Kirche und Staat begehen denselben Fehler
Bei der Gedenkfeier für die Opfer des Anschlags auf dem Berliner Breitscheidplatz im Dezember 2017 wurde Imam Mohamed Matar als Redner eingeladen, nicht von Politikern, sondern von der Kirche. Empfohlen hatte diese Einladung Aiman Mazyek. Die Evangelische Kirche Berlin-Brandenburg-schlesische Oberlausitz hat also mit der „Dar-as-Salam-Moschee“, der Matar zugehörig ist, zusammengearbeitet, obwohl sie vom Verfassungsschutz beobachtet wird. Matar fiel außerdem schon in dieser Zeit durch antiisraelische Facebook-Posts auf. Von ihm kann man auch eine Verbindung zur IGD, der ,„inoffiziellen Deutschland-Vertretung“ der Muslimbruderschaft, ziehen: Er war stellvertretender Vorsitzender des „Islamischen Jugendzentrums Berlin“, das laut Verfassungsschutz gemeinsame Veranstaltungen mit der IGD durchführte. Auch dieser Person wurde, in diesem Fall von der evangelischen Kirche, die Möglichkeit gegeben, sich einer großen Öffentlichkeit zu präsentieren und Einfluss im gesellschaftlichen Bereich zu erhaschen.

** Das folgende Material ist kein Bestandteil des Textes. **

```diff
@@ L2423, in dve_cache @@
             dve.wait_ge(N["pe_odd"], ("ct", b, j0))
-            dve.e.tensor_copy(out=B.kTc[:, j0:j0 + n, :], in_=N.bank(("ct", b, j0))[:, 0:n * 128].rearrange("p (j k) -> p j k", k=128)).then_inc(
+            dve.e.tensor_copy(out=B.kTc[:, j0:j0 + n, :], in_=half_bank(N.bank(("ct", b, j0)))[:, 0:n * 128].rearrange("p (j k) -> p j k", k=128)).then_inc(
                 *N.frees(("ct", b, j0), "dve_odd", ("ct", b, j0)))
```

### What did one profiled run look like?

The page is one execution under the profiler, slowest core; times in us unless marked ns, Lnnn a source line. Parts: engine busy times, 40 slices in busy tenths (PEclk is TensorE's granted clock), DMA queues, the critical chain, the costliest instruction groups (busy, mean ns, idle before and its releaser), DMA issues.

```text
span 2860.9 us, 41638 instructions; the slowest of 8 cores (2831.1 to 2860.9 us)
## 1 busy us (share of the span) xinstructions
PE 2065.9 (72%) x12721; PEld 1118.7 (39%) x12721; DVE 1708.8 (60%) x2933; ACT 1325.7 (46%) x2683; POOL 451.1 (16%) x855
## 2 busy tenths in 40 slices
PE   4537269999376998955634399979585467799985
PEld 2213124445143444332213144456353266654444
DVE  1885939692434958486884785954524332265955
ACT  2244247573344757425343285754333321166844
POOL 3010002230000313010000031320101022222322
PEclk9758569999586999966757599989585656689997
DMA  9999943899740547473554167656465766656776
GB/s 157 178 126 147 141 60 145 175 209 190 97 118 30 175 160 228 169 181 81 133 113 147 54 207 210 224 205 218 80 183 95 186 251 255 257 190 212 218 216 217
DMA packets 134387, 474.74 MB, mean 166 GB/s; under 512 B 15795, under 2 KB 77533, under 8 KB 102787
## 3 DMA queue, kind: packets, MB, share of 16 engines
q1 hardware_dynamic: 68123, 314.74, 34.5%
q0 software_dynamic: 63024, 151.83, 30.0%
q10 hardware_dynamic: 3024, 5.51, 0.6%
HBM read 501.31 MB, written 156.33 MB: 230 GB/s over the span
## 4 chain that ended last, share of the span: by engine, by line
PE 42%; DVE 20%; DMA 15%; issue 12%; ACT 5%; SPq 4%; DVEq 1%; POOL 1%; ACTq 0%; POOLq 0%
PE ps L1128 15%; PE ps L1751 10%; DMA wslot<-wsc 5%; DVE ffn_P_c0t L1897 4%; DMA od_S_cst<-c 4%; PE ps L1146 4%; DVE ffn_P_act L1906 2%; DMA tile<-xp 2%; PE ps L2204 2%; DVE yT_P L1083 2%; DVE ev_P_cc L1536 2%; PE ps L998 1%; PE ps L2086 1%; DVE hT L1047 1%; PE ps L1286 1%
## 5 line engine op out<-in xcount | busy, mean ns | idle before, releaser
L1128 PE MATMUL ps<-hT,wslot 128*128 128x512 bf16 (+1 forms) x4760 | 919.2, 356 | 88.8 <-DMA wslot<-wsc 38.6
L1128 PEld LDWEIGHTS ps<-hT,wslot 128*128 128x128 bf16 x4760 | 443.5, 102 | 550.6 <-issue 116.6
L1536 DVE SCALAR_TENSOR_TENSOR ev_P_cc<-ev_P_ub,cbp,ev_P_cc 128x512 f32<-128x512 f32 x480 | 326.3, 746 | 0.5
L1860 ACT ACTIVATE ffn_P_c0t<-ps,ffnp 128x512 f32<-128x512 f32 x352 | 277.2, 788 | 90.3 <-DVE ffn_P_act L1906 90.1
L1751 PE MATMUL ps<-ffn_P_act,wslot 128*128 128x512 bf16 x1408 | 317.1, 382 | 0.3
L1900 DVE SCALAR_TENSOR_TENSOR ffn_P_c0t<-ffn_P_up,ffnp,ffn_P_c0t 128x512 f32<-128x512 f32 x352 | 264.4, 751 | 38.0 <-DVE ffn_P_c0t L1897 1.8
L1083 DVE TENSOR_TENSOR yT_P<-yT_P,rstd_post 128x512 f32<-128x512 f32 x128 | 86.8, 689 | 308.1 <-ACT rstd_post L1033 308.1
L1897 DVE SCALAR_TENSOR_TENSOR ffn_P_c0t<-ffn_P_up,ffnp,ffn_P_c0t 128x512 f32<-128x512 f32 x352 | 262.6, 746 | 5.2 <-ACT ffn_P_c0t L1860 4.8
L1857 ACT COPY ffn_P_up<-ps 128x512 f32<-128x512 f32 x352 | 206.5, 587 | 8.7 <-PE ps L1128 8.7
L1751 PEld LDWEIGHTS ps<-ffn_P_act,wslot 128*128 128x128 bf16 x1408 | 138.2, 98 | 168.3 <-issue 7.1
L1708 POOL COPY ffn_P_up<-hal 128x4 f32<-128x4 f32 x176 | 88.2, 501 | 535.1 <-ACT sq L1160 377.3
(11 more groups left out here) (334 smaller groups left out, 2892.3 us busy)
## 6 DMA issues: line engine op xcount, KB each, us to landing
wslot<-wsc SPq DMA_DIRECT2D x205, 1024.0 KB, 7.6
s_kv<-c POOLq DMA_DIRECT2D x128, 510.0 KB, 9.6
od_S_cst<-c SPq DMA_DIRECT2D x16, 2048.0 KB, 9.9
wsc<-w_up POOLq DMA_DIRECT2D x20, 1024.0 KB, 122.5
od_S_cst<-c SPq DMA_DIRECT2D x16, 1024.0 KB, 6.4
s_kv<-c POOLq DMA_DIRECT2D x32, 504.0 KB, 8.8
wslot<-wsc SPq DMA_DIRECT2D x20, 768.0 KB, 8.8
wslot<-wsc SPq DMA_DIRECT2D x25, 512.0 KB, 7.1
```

Die Ethnologin Susanne Schröter berichtet über diesen Vorfall in ihrem Buch „Der Politische Islam“ und schreibt, dass nach Aufkommen von Kritik Mazyek sogar versuchte, „den Spieß umzudrehen“, um Matar zu verteidigen: Mazyek habe auf Facebook geschrieben: „Einige möchten die Stimmen der Muslime am liebsten aus der Öffentlichkeit verbannen. Jedes Mittel ist dafür recht: Pranger, Kriminalisieren, Lügen erdichten etc. Am Ende übrig bleiben die selbsternannten Islamkritiker, ‚Liberale‘ und Sonstigen, die von der Islamhass-Industrie trefflich profitieren bzw. selbst Teil davon sind.“ Fakten werden zu Lügen erklärt. Es wird versucht, legitime Kritik als Angriff auf alle Muslime auszubreiten. Mazyek deutet Islam- und Islamismuskritiker als Islamhasser um, spricht ihnen ihre liberale Haltung ab.
Doch seit Jahren sitzt Mazyek in diversen Talkshows, Politiker treten mit ihm gemeinsam auf und ihm wird blind eine Legitimität verliehen, für alle Muslime in Deutschland zu sprechen. Im Dezember 2019 nahm das Bundesjustizministerium für die Kampagne „Wir sind Rechtsstaat“ Mazyek als Werbegesicht und Botschafter. Es ist schockierend, dass unserer Staat mit einem umstrittenen Mann, der sich im Milieu des politischen Islams befindet, für unseren Rechtsstaat werben soll.